A avaliação também apontou dificuldades relacionadas ao autismo. Márcio pode ter uma comunicação mais literal e sentir maior desgaste em atividades com interação social contínua. Por isso, foram recomendados ajustes, como ambiente com menos barulho ou home office, comunicação preferencial por meios eletrônicos e acompanhamento psicológico.

Mesmo com as recomendações, a conclusão da psiquiatra foi direta: “encontra-se apto no momento para exercer a função de juiz leigo”.

Depois, porém, a Junta Médica chegou a outra conclusão. Embora tenha reconhecido o diagnóstico de TEA (Transtorno do Espectro Autista) e a condição de pessoa com deficiência, declarou Márcio inapto. A justificativa foi de que não seria possível conciliar as limitações decorrentes da deficiência com o exercício adequado da função no longo prazo.

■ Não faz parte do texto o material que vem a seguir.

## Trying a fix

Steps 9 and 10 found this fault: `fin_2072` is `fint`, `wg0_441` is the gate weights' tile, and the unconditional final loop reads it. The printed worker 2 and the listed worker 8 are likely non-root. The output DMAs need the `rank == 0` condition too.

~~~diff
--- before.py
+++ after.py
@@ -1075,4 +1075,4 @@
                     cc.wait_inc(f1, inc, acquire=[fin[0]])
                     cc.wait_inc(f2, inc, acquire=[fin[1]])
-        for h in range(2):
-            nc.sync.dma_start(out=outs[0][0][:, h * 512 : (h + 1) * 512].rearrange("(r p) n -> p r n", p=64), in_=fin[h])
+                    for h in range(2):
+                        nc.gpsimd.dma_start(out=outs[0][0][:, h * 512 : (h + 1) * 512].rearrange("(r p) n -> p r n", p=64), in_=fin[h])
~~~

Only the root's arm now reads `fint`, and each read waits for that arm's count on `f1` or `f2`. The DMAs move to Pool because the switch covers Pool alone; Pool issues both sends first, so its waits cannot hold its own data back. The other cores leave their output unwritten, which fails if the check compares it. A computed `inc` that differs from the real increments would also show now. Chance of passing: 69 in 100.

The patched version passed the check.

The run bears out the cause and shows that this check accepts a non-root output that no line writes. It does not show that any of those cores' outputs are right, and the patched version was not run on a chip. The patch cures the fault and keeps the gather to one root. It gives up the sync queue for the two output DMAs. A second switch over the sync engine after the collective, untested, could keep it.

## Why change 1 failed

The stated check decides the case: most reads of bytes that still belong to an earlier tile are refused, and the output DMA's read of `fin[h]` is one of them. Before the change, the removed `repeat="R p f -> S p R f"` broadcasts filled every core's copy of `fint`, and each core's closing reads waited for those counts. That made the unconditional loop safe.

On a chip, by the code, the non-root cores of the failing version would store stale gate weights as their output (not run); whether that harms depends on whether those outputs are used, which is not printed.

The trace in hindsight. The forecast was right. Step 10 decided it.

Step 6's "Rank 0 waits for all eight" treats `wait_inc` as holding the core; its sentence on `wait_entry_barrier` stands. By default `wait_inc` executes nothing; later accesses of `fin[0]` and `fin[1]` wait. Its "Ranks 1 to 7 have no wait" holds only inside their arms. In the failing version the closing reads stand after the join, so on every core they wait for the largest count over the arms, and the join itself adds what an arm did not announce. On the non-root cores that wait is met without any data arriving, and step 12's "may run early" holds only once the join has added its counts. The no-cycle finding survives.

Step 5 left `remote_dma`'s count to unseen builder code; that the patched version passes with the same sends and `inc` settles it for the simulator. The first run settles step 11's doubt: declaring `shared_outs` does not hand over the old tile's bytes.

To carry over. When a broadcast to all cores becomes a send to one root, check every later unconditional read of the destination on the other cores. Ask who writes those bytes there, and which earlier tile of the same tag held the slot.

É essa diferença que o campo-grandense contesta. “Não estou pedindo privilégio nem redução das exigências da função. O que sustento é que devo ser avaliado pela minha capacidade concreta para exercer as atribuições, considerando as adaptações razoáveis previstas para pessoas com deficiência”, afirma.

Márcio também apresentou outras avaliações favoráveis. Um laudo médico de junho afirma que o autismo não prejudica seu raciocínio lógico, atenção, memória, capacidade de julgamento ou desempenho em atividades intelectuais. O médico o considerou plenamente apto para o trabalho.

Depois de ser considerado inapto, Márcio recorreu à Justiça. Segundo ele, uma decisão de primeira instância garantiu a reserva da vaga enquanto o caso é analisado e determinou uma perícia psiquiátrica independente.

O advogado afirma ainda que o Ministério Público apontou no processo que a avaliação completa prevista no edital não teria sido realizada e defendeu uma nova análise por outra equipe.

A discussão também chegou ao STF (Supremo Tribunal Federal). Márcio apresentou a Reclamação 99.199, que, segundo ele, está sob relatoria do ministro Gilmar Mendes.

Para o advogado, a discussão não se limita à própria vaga. “Uma pessoa reconhecida como PcD pode ser impedida de exercer uma função justamente porque necessita das adaptações razoáveis asseguradas pela legislação de inclusão, mesmo quando uma especialista do próprio Tribunal a declarou apta?”, questiona.

Ele resume sua posição em outra frase: “Não peço que o Judiciário flexibilize a função por eu ser autista; peço apenas que o próprio Judiciário aplique a mim as regras de inclusão e adaptação razoável que ele exige de toda a sociedade.”

O Campo Grande News tentou contato com o Tribunal de Justiça de Santa Catarina e segue com espaço aberto para resposta.